### WHAT TO DO
Once you have reviewed the listing below, restate it word for word.

- - -

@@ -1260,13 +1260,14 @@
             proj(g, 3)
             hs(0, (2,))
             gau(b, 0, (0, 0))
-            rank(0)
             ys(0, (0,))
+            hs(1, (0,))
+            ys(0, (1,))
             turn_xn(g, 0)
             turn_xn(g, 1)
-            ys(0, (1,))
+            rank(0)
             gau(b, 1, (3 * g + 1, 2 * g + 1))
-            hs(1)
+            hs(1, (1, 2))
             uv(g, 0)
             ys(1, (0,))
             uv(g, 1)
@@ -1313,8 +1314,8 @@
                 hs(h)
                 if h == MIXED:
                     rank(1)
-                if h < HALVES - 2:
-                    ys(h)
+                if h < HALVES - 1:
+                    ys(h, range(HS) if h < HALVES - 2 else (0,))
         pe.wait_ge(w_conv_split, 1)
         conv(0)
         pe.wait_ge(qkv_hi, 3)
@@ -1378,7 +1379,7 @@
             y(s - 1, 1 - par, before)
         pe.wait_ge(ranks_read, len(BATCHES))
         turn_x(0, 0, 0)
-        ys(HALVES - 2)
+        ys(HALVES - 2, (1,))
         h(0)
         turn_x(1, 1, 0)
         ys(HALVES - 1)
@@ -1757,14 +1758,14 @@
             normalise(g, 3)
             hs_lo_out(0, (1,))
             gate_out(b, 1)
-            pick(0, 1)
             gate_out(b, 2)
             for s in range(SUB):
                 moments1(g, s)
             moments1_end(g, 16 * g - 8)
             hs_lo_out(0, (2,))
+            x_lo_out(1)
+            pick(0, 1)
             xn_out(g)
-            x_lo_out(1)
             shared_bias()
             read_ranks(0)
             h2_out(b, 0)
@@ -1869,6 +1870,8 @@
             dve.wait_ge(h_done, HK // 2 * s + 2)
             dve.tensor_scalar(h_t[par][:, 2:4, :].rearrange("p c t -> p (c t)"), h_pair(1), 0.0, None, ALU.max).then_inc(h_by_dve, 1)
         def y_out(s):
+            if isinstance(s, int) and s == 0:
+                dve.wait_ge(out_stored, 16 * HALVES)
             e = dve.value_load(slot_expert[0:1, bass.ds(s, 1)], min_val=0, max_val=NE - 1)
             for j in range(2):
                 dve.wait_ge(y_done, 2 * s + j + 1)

- - -

### WRITTEN SOLUTION
@@ -1260,13 +1260,14 @@
             proj(g, 3)
             hs(0, (2,))
             gau(b, 0, (0, 0))
-            rank(0)
             ys(0, (0,))
+            hs(1, (0,))
+            ys(0, (1,))
             turn_xn(g, 0)
             turn_xn(g, 1)
-            ys(0, (1,))
+            rank(0)
             gau(b, 1, (3 * g + 1, 2 * g + 1))
-            hs(1)
+            hs(1, (1, 2))
             uv(g, 0)
             ys(1, (0,))
             uv(g, 1)
@@ -1313,8 +1314,8 @@
                 hs(h)
                 if h == MIXED:
                     rank(1)
-                if h < HALVES - 2:
-                    ys(h)
+                if h < HALVES - 1:
+                    ys(h, range(HS) if h < HALVES - 2 else (0,))
         pe.wait_ge(w_conv_split, 1)
         conv(0)
         pe.wait_ge(qkv_hi, 3)
@@ -1378,7 +1379,7 @@
             y(s - 1, 1 - par, before)
         pe.wait_ge(ranks_read, len(BATCHES))
         turn_x(0, 0, 0)
-        ys(HALVES - 2)
+        ys(HALVES - 2, (1,))
         h(0)
         turn_x(1, 1, 0)
         ys(HALVES - 1)
@@ -1757,14 +1758,14 @@
             normalise(g, 3)
             hs_lo_out(0, (1,))
             gate_out(b, 1)
-            pick(0, 1)
             gate_out(b, 2)
             for s in range(SUB):
                 moments1(g, s)
             moments1_end(g, 16 * g - 8)
             hs_lo_out(0, (2,))
+            x_lo_out(1)
+            pick(0, 1)
             xn_out(g)
-            x_lo_out(1)
             shared_bias()
             read_ranks(0)
             h2_out(b, 0)
@@ -1869,6 +1870,8 @@
             dve.wait_ge(h_done, HK // 2 * s + 2)
             dve.tensor_scalar(h_t[par][:, 2:4, :].rearrange("p c t -> p (c t)"), h_pair(1), 0.0, None, ALU.max).then_inc(h_by_dve, 1)
         def y_out(s):
+            if isinstance(s, int) and s == 0:
+                dve.wait_ge(out_stored, 16 * HALVES)
             e = dve.value_load(slot_expert[0:1, bass.ds(s, 1)], min_val=0, max_val=NE - 1)
             for j in range(2):
                 dve.wait_ge(y_done, 2 * s + j + 1)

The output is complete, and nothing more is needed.